Los humanos se retiran a sus madrigueras. El único dueño de las ciudades es el Covid, la bestia invisible que salta de persona en persona, el monstruo que se esconde y ataca a la especie desde adentro. Los humanos se retiran, y vuelven los peces y los cisnes a Venecia, la polución baja, el planeta (dicen) respira. Alguien filma a un jabalí corriendo por Barcelona vacía de noche. El Instagram de una actriz vegana me interpela: “¿Y si el virus somos nosotros?”.
Los virus se reproducen, pero no comen, no respiran, no excretan. Un virus asiático nos vuelve a todos hikikomoris, los ermitaños modernos de Japón, precursores de los incels. Es un virus de extrañamiento: por primera vez podemos ver de cerca la osamenta que recubre nuestro sistema de vida. Eramos hámsters y cuando nos sacaron la ruedita, la economía se derrumbó. El mercado no puede imaginar una jaulita vacía. Un mundo sin cuerpos humanos, hecho de vacío y silencio.

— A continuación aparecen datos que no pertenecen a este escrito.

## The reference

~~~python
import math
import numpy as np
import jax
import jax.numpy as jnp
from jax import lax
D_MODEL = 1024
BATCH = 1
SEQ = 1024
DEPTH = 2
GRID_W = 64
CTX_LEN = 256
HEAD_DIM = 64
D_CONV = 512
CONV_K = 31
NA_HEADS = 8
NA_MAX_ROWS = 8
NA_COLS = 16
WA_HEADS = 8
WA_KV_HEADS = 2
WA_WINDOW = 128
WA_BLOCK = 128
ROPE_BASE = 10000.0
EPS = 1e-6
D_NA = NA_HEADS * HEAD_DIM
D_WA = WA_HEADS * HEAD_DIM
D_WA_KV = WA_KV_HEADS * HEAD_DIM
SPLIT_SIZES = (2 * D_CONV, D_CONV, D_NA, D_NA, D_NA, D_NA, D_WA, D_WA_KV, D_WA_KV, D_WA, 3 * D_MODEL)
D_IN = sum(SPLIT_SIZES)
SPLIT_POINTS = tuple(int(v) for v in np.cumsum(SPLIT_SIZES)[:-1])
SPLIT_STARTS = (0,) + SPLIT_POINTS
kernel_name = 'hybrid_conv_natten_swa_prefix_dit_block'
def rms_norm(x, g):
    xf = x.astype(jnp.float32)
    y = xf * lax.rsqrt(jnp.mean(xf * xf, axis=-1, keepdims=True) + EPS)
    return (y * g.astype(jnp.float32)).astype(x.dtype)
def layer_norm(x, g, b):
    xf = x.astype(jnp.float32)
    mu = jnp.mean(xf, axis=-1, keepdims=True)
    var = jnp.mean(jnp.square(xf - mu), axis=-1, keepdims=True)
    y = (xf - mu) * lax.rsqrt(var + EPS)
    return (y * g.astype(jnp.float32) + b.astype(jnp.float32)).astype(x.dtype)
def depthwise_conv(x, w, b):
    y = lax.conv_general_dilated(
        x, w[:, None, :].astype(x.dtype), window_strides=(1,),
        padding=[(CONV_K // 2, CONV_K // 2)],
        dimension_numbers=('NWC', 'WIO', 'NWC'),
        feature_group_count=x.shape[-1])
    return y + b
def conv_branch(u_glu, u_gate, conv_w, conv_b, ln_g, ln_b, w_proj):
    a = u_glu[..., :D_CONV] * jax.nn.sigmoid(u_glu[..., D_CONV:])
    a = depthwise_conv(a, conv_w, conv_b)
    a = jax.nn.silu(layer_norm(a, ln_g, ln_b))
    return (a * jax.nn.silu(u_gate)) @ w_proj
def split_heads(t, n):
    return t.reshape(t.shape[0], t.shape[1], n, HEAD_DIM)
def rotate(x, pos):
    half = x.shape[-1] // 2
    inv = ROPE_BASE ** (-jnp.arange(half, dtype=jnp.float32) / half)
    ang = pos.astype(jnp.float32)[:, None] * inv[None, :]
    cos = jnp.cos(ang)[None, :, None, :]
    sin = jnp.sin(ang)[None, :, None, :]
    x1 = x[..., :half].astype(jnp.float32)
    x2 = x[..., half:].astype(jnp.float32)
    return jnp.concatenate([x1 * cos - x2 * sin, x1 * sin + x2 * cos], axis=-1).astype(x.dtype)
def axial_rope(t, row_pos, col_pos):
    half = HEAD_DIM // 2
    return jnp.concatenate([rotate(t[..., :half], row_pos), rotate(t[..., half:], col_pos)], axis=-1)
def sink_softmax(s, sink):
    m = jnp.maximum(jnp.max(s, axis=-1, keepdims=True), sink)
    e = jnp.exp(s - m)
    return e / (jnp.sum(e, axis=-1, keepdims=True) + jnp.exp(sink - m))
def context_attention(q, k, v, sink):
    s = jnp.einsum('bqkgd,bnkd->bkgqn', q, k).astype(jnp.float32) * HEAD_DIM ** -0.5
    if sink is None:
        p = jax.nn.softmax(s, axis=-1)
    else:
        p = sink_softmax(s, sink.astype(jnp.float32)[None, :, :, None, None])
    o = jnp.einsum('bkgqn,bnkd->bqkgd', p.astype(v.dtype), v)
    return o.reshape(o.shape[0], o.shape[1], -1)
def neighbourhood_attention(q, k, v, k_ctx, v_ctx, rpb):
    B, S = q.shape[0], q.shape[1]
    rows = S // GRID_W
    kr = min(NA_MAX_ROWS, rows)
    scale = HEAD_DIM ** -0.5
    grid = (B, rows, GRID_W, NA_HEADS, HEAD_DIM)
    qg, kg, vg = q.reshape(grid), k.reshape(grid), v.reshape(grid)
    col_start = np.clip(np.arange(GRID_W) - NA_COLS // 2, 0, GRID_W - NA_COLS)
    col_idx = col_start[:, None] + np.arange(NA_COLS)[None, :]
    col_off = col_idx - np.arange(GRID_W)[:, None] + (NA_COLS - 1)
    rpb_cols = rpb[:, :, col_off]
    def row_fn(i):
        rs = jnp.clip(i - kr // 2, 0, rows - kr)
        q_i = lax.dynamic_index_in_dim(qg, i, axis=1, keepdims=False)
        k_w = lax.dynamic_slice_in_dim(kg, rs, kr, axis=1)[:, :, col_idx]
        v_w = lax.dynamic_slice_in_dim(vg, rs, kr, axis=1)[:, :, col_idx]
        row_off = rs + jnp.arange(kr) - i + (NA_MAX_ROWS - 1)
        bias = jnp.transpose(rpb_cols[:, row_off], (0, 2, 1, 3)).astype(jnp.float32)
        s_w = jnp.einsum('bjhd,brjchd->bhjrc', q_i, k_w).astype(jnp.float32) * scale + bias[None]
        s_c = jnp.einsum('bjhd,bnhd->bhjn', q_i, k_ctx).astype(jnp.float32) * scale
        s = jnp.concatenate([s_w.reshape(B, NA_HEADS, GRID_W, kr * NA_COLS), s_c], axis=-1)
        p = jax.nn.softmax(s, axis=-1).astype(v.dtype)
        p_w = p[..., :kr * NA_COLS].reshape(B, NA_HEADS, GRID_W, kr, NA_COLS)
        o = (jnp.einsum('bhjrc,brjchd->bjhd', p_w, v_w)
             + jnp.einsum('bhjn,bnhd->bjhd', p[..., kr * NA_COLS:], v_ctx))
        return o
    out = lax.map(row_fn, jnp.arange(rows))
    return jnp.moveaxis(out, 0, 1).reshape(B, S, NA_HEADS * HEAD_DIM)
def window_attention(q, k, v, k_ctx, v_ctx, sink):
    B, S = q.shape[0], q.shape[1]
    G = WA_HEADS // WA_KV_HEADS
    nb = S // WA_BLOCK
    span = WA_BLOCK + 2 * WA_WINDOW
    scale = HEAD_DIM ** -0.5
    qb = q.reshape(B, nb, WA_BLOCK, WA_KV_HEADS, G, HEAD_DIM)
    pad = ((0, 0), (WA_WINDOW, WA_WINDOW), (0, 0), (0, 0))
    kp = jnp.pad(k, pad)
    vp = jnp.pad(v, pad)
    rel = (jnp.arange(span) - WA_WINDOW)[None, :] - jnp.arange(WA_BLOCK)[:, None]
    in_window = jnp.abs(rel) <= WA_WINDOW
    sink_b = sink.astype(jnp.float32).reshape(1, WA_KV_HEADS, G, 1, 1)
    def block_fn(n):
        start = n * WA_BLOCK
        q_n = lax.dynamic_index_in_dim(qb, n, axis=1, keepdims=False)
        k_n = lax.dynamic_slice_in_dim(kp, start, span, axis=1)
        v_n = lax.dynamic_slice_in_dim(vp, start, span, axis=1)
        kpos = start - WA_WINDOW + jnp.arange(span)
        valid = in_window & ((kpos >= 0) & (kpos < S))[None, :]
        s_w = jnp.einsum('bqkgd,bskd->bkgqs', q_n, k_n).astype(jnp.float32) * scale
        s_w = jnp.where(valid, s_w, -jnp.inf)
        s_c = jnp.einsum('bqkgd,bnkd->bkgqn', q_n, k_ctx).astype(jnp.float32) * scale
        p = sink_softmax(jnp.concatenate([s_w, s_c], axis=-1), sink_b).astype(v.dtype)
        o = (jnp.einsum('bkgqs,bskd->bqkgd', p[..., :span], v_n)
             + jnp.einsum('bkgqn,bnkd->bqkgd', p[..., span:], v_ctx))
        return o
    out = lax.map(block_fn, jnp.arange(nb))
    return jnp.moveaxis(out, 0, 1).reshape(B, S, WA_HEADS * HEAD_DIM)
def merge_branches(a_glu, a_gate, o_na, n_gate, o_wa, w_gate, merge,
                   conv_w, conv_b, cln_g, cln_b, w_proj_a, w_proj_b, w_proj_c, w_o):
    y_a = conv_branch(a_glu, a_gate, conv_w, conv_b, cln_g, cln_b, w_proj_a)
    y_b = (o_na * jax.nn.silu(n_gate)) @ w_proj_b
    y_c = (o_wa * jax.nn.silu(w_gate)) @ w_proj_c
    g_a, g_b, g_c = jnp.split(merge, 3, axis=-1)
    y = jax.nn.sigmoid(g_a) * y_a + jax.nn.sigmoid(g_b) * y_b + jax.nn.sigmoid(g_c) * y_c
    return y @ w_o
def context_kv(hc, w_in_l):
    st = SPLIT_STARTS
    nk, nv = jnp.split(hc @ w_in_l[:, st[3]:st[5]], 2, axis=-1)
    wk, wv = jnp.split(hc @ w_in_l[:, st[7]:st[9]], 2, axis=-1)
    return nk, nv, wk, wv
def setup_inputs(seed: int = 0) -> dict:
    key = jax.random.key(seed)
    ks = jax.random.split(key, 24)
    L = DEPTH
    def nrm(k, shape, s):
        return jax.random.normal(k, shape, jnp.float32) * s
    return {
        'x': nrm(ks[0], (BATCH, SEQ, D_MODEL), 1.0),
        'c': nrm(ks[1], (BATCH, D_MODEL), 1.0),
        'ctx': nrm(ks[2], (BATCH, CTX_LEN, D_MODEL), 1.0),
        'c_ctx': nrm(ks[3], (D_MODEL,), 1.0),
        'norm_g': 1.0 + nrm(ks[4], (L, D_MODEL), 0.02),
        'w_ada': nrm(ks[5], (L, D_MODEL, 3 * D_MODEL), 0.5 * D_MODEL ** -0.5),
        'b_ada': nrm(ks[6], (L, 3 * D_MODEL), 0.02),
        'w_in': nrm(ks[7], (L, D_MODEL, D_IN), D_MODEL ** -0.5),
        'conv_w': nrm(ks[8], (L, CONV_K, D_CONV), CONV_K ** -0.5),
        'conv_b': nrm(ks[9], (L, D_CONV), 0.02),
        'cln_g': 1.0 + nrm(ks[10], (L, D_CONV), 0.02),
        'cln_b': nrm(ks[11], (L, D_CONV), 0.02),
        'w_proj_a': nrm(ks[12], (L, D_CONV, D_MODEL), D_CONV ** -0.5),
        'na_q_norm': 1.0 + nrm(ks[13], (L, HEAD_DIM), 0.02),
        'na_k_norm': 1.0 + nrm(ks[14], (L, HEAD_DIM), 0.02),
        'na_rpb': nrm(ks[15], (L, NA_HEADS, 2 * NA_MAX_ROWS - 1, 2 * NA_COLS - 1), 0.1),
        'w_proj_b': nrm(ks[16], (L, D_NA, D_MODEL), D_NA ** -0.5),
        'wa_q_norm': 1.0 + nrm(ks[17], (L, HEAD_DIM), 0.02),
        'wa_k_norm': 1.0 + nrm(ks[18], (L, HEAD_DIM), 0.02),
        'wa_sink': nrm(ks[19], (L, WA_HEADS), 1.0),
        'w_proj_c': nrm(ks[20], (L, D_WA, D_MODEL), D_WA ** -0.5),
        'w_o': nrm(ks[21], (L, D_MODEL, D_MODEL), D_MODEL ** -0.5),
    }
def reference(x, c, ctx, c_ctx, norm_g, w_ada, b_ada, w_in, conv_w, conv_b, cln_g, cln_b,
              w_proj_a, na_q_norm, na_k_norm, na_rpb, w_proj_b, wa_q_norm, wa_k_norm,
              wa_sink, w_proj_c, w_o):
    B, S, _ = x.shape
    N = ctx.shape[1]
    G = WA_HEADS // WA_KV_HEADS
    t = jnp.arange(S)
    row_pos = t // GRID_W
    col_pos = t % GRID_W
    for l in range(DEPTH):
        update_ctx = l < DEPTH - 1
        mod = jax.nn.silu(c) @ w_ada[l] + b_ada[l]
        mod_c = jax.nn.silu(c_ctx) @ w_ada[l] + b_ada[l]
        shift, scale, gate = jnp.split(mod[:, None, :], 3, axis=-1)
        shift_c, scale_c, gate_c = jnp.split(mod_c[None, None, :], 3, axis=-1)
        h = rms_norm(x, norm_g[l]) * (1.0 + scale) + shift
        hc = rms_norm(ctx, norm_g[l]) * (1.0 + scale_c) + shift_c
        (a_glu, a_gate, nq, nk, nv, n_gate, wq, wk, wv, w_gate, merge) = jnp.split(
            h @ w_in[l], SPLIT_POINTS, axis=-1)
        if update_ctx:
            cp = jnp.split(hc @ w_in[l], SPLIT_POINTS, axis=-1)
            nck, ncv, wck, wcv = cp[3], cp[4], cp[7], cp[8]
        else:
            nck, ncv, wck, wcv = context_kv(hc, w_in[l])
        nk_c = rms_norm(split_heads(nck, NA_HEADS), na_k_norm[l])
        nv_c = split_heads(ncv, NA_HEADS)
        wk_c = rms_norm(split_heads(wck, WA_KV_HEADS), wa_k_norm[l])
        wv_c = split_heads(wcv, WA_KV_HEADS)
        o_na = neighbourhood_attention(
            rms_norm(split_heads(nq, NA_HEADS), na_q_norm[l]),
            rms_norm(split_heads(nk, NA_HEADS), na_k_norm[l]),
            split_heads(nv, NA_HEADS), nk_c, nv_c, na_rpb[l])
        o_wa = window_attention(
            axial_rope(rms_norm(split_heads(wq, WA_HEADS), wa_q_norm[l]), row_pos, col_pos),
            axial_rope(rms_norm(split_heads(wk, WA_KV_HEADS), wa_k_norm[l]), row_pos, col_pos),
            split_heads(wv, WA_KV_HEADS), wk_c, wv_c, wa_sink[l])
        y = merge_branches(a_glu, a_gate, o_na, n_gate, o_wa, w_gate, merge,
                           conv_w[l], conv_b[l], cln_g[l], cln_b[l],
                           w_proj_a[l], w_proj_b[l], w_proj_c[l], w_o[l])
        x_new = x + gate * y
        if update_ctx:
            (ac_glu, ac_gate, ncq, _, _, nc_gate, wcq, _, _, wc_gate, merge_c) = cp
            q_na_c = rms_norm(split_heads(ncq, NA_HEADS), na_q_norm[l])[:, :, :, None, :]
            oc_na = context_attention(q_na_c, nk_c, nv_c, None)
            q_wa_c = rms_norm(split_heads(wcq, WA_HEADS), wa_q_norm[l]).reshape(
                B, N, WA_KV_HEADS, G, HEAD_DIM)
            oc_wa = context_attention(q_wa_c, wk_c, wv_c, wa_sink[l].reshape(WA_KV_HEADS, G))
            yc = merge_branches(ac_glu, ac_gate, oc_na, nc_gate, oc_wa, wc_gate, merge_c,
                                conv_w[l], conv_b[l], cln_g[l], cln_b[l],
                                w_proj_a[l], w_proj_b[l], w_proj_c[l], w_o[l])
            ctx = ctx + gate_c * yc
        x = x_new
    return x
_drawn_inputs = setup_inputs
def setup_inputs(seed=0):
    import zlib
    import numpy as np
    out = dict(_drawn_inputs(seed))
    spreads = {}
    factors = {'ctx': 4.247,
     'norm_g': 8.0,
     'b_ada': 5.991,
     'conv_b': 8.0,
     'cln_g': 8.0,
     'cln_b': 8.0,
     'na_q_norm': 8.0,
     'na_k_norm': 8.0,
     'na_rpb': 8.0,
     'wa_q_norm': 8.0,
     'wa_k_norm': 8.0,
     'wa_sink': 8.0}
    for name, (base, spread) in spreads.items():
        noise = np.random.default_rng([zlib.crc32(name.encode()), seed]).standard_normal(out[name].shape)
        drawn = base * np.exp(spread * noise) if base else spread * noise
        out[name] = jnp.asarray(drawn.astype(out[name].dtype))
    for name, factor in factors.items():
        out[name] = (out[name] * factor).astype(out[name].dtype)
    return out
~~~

La guerra es entre la virósfera y nosotros. La pandemia se hace una con el poder político, el ejército y la policía patrullan las catedrales abandonadas de la era del Capital. Tenemos que imitar al depredador: extender el dominio de lo humano contra la virósfera. Reproducirnos: fuera del ADN, la tecnología humana más exitosa para desplegar nuestra subjetividad hasta ahora es la Cultura –y su sucedáneo, el software–. Escribir es reproducirse: creamos ideas que buscan existir en las mentes de otros, volverse adictivas, contagiosas. Un libro, como un programa, es siempre un intento de colonizar otra mente, busca infectar, anidar, aparecer en otra casa vía la transmisión de un contagio. Crear una cierta dependencia. Alberto pidió a los argentinos que dejemos de abrazarnos y tomar mate. Vamos a adorarnos a lo lejos, a fantasear la nostalgia de viajar en un colectivo lleno, de sentir la horda propia respirándonos cerca. Éramos felices, lo teníamos todo y no lo sabíamos.